MongoDB自带的监控工具mongostat与mongotop

这两个命令来监控MongoDB的运行情况。这两个命令对于我们处理MongoDB数据库变慢等等问题非常有用，能详细的统计MongoDB当前的状态信息。除此之外，还可以用db.serverStatus()、db.stats()、开启profile功能通过查看日志进行监控分析。

一、mongotop

mongotop用来跟踪MongoDB的实例，提供每个集合的统计数据。默认情况下，mongotop每一秒刷新一次。

./bin/mongotop --help

View live MongoDB collection statistics.

Options:

--help 显示帮助信息

-v [ --verbose ] be more verbose (include multiple times

for more verbosity e.g. -vvvvv)

--quiet silence all non error diagnostic

messages

--version 版本号

-h [ --host ] arg 主机地址( /s1,s2 for sets)

--port arg 服务端口,也可以使用 --host hostname:port

--ipv6 开启IPV6，默认关闭

-u [ --username ] arg 用户名

-p [ --password ] arg 密码

--authenticationDatabase arg user source (defaults to dbname)

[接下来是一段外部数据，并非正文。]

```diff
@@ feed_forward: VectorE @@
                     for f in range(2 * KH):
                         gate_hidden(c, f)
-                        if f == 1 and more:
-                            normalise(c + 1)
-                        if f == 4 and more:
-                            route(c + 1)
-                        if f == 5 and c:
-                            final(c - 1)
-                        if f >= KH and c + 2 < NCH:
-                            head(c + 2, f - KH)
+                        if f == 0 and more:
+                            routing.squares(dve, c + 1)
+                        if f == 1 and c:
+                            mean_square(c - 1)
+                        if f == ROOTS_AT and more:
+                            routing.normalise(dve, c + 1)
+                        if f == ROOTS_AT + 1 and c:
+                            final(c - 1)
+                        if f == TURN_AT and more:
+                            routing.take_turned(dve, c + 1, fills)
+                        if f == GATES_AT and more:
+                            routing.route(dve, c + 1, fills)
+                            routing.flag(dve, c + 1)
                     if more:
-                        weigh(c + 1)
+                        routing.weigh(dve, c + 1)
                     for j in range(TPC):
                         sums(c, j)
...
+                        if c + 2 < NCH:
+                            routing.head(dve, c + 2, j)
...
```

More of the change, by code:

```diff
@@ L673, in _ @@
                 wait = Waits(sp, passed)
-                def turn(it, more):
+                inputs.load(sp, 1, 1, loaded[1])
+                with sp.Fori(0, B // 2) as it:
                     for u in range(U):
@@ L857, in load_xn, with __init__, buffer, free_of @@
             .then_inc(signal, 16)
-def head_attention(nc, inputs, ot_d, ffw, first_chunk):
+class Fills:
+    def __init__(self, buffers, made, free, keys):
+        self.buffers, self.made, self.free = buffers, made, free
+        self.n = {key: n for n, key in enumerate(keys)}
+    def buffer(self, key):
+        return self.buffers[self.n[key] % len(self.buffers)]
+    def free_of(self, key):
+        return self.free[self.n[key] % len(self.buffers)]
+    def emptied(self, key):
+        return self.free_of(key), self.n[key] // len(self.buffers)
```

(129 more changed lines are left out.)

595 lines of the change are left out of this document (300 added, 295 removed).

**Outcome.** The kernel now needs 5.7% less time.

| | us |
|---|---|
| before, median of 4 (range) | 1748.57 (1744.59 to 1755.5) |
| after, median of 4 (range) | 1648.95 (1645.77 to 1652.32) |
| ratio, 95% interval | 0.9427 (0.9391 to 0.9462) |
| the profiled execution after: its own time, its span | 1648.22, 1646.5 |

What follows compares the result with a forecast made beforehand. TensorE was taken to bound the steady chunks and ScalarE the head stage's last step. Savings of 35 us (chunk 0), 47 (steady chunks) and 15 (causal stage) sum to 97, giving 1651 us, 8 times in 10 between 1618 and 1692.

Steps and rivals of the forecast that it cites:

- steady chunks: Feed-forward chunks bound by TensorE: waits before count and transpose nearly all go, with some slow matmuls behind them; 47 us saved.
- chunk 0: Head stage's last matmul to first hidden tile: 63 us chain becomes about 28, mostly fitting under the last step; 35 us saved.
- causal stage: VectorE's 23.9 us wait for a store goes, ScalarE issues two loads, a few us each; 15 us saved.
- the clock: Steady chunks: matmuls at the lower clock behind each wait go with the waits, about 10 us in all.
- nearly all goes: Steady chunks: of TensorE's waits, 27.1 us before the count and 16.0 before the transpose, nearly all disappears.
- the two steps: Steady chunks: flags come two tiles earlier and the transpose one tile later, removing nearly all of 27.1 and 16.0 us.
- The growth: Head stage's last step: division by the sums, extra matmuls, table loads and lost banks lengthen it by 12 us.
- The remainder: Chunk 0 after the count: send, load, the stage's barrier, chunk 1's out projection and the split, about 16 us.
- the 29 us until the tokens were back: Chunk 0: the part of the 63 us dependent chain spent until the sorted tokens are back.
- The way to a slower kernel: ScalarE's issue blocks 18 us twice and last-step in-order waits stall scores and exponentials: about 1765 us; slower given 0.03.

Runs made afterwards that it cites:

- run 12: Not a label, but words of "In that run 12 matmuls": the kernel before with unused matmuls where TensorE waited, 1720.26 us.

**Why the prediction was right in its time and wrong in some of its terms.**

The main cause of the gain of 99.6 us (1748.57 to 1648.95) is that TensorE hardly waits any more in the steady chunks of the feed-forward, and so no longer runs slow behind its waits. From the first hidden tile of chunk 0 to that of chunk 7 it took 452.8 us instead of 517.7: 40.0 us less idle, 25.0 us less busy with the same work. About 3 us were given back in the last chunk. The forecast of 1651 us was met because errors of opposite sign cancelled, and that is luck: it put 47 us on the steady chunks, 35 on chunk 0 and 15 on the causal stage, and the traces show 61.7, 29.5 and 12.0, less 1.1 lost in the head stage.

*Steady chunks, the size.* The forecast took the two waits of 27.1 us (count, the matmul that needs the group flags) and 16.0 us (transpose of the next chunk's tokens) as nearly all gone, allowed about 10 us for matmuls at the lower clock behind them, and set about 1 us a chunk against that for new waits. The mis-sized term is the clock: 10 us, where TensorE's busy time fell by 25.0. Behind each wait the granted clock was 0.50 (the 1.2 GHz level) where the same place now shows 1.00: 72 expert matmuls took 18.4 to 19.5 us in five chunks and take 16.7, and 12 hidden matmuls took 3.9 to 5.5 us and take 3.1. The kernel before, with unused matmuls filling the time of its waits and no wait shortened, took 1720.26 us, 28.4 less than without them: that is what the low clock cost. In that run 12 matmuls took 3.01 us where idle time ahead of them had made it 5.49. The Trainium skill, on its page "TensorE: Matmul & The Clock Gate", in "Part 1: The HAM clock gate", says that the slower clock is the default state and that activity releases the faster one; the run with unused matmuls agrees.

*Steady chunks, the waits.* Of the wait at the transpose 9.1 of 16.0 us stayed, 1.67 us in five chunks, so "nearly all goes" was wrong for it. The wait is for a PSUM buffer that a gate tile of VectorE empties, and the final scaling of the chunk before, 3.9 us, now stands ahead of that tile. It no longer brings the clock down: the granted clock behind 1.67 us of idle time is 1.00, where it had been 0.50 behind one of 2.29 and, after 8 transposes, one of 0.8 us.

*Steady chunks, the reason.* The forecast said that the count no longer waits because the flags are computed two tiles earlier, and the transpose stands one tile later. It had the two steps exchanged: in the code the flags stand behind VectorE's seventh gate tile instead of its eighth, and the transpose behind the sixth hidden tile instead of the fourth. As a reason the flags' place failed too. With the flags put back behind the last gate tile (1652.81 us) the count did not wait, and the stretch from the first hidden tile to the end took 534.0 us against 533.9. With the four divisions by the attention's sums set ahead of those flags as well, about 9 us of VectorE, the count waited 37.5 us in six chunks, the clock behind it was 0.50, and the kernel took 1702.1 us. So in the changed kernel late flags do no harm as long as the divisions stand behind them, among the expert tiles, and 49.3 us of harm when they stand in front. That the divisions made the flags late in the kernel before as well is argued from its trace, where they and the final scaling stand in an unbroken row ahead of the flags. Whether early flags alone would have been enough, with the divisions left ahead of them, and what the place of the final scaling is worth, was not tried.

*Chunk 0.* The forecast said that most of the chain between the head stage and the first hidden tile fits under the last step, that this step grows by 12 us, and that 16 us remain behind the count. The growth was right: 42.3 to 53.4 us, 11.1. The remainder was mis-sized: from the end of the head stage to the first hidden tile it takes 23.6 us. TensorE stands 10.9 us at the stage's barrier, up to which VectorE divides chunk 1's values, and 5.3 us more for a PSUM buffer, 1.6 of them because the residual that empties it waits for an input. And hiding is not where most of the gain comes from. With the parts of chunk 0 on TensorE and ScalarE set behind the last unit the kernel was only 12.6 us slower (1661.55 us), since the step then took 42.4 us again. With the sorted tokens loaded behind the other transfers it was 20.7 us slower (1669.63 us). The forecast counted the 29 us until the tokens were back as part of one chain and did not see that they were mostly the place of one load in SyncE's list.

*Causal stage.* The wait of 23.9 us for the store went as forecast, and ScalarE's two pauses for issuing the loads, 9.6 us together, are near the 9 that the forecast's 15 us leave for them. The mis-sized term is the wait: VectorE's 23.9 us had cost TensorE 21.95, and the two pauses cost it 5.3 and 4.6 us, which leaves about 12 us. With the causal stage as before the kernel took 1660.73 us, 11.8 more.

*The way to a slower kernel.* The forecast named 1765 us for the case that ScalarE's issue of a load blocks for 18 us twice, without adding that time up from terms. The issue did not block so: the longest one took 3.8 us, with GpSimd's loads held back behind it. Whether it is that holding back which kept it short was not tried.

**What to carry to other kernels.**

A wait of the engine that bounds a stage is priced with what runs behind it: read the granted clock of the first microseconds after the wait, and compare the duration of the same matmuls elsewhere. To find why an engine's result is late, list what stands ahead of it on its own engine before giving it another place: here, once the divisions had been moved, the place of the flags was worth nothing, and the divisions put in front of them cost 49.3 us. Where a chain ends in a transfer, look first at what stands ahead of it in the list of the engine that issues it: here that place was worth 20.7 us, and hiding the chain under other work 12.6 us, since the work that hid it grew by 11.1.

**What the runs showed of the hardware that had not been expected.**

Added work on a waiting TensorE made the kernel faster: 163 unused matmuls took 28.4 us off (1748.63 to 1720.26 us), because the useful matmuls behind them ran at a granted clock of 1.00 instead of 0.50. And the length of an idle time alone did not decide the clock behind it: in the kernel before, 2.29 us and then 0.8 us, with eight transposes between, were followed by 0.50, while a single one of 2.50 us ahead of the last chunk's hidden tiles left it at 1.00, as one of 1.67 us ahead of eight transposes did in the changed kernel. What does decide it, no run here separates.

--authenticationMechanism arg (=MONGODB-CR)

authentication mechanism

--gssapiServiceName arg (=mongodb) Service name to use when authenticating

using GSSAPI/Kerberos

--gssapiHostName arg Remote host name to use for purpose of

GSSAPI/Kerberos authentication

--locks 查看数据库锁的情况

如:

ns total read write

User.User.user 0ms 0ms 0ms

User.system.indexes 0ms 0ms 0ms

......

输出字段说明：

ns：数据库命名空间，后者结合了数据库名称和集合。

db：数据库的名称。名为 . 的数据库针对全局锁定，而非特定数据库。

total：mongod在这个命令空间上花费的总时间。

read：在这个命令空间上mongod执行读操作花费的时间。

write：在这个命名空间上mongod进行写操作花费的时间。

二、mongostat

它每秒钟刷新一次状态值，提供良好的可读性，通过这些参数可以观察到一个整体的性能情况。

./bin/mongostat --help

View live MongoDB performance statistics.

usage: mongostat [options] [sleep time]

sleep time: time to wait (in seconds) between calls

Options:

--help produce help message

-v [ --verbose ] be more verbose (include multiple times

for more verbosity e.g. -vvvvv)

--quiet silence all non error diagnostic

messages

--version print the program's version and exit

-h [ --host ] arg mongo host to connect to (

name>/s1,s2 for sets)

--port arg server port. Can also use --host

hostname:port

--ipv6 enable IPv6 support (disabled by

default)

-u [ --username ] arg username

-p [ --password ] arg password

--authenticationDatabase arg user source (defaults to dbname)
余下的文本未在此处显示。